Sullivan remembers watching Kate and her parents during their visits to the research center. Kate would be asked to perform a task, such as building a train track. Her parents were instructed to give her "as much help as she needs."
"We did see some beautiful interaction in terms of problem-solving between Mom and Kate," Sullivan says. "Both Mom and Dad had a similar style in working with Kate."
Kate's parents instinctively knew how to strike the right balance, Sullivan says; they let Kate figure out as much as she could on her own, and stepped in only when she truly needed guidance.
Kate says that having been born prematurely has affected her life primarily in the reactions she gets when she tells people: "People find out and they're like, ‘What? But you're fine!' "
She adds, "It's affected me in that sometimes I realize how lucky I am."
The year before Kate was born, Samantha DiSpirito came into the world — at 24 weeks' gestation, weighing a pound and a half, much tinier than Kate. Samantha would travel a very different road.
In her year and a half in the hospital, Samantha fell prey to one illness after another, nearing death time and again. Loss of oxygen to her brain when she "coded" during an illness left her blind and severely brain-damaged.

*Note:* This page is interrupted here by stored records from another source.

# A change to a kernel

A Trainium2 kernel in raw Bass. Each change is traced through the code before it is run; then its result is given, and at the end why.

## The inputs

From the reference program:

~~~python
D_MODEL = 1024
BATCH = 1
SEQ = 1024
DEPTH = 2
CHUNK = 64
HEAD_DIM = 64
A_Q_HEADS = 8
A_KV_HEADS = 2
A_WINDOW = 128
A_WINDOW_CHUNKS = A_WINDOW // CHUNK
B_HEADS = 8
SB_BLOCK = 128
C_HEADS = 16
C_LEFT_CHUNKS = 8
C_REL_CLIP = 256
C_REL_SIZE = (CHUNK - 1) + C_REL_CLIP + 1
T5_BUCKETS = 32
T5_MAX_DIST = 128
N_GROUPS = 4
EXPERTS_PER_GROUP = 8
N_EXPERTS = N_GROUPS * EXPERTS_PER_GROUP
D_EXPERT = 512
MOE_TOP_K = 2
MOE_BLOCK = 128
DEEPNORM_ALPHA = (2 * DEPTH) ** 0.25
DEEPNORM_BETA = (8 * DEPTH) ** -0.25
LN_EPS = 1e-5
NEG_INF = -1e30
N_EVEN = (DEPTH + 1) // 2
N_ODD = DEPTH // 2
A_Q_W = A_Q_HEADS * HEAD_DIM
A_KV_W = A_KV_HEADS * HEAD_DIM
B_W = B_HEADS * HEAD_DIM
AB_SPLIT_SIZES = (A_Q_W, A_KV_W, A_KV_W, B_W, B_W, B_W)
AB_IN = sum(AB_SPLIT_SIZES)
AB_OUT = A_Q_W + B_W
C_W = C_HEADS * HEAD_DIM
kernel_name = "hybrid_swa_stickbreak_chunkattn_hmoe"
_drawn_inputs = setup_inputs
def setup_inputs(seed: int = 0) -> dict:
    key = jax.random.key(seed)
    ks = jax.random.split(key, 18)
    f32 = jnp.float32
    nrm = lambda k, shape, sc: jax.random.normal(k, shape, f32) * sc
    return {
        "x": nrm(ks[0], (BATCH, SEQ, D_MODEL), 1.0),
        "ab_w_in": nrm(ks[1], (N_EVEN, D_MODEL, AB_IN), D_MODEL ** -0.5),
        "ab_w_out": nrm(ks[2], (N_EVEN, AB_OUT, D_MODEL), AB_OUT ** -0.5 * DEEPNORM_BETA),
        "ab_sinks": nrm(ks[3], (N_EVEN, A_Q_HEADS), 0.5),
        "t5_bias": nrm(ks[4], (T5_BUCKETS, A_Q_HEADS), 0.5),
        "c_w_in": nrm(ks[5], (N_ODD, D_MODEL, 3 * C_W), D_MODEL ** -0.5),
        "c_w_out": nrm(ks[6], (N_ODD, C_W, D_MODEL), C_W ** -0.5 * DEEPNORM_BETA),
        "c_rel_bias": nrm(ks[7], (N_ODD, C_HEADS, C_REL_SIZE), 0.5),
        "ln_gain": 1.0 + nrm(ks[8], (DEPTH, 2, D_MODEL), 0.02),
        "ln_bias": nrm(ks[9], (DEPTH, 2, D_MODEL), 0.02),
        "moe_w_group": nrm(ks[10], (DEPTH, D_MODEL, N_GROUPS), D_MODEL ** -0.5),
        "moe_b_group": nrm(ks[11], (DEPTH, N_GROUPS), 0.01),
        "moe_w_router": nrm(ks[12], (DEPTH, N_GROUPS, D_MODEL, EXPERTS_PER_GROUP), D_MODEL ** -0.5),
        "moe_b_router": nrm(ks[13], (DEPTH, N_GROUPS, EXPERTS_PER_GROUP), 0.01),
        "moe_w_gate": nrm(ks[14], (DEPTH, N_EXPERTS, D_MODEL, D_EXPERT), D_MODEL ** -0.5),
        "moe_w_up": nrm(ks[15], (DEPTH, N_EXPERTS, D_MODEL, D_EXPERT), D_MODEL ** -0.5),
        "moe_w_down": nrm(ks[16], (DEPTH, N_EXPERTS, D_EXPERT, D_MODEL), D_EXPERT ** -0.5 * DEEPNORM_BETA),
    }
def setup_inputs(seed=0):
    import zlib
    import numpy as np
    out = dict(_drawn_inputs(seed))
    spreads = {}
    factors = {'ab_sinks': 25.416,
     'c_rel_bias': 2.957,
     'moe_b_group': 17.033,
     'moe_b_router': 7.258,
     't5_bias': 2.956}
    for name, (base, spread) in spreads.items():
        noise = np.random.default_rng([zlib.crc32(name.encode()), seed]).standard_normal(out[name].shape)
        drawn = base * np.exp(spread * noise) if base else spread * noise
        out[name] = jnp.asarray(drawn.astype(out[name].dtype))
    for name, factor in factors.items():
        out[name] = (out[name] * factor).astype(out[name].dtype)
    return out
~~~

As a result, Sam has never sat up unsupported, never walked, never dressed herself, never uttered a word.
What Sam does — frequently — is smile. At age 22, Samantha gives every appearance of being happy. But her mother, Sharon, doesn't know how much Sam understands of the world around her.

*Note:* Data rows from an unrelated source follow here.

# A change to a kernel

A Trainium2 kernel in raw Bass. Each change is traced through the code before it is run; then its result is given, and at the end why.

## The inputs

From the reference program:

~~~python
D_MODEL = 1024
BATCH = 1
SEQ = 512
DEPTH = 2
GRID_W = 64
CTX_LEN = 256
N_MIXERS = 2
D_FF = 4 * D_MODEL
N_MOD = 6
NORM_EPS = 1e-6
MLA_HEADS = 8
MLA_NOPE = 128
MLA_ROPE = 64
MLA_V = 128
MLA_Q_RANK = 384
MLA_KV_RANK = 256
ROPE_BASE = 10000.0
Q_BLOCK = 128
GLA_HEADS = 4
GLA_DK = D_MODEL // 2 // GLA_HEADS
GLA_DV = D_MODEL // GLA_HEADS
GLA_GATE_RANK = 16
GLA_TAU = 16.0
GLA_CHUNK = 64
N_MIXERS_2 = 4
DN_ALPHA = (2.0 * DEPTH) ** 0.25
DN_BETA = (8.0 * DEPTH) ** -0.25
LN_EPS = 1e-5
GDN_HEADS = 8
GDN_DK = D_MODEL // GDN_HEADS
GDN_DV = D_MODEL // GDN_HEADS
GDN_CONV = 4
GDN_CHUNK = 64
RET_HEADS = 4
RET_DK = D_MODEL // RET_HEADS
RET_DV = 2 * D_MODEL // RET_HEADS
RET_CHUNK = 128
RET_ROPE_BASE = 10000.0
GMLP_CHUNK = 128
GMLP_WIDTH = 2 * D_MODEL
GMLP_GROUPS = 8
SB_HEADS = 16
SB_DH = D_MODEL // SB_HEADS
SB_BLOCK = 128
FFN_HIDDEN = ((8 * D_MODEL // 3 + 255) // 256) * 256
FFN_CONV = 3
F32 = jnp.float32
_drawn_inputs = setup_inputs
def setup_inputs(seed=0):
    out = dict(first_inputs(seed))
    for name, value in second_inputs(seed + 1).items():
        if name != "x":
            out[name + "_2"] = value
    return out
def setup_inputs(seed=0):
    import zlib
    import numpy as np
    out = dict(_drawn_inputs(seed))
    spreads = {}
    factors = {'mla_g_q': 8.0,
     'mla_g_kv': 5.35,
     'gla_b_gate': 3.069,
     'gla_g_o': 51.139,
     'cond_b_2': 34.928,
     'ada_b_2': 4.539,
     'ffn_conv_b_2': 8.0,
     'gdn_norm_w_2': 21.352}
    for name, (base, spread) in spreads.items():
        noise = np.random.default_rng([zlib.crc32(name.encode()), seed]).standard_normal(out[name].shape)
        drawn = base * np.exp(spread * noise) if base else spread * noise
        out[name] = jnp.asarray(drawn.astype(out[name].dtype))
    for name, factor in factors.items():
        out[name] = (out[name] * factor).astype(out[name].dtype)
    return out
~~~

With today's treatment, a preemie like Sam would probably not suffer such severe injury. But there continue to be babies, rescued at early ages, who are left severely impaired by bleeds and other brain injuries.
When Sam was finally ready for discharge, Sharon decided to take the baby to her Woonsocket home rather than putting her in a long-term care hospital. It was an unusual decision at the time: Sam still needed a ventilator, feeding tube and round-the-clock care. Home nurses took care of her while Sharon was at work.
Sharon paid a price: her husband left, she could never travel far from home and it took her 10 years to earn her bachelor's degree. But she says her life is merely different, not worse, than any other parent's.
"I probably don't get the feedback that other people get but I don't get the negative feedback either," she says. "I don't get any of the ‘No! I don't want to!' "
Two years ago, Sharon and Sam moved to Apex, N.C., not far from Raleigh. After her father and her boyfriend died within six weeks of each other, Sharon decided to fulfill a longstanding desire to move to North Carolina. She retired from her job in state government.
But she left behind her support system in Rhode Island, including better social services. In North Carolina, an aide comes for five hours a day, five days a week, so Sharon cannot work and uses her little free time to volunteer. Sharon can't take Sam far from home because, for diaper changes, she needs a bed and someone to help lift her 95-pound daughter. Also, her van has no air-conditioning and Sam has respiratory problems.
"I don't go on vacation, I don't go out to eat, I don't do anything. I don't need any of that," Sharon says. "If I were looking at it from other people's perspective, it's confining. But it's what I've been doing for 22 years. It's what I know, it's the way I live. … I'm very content with my life. Sam and I get along fine."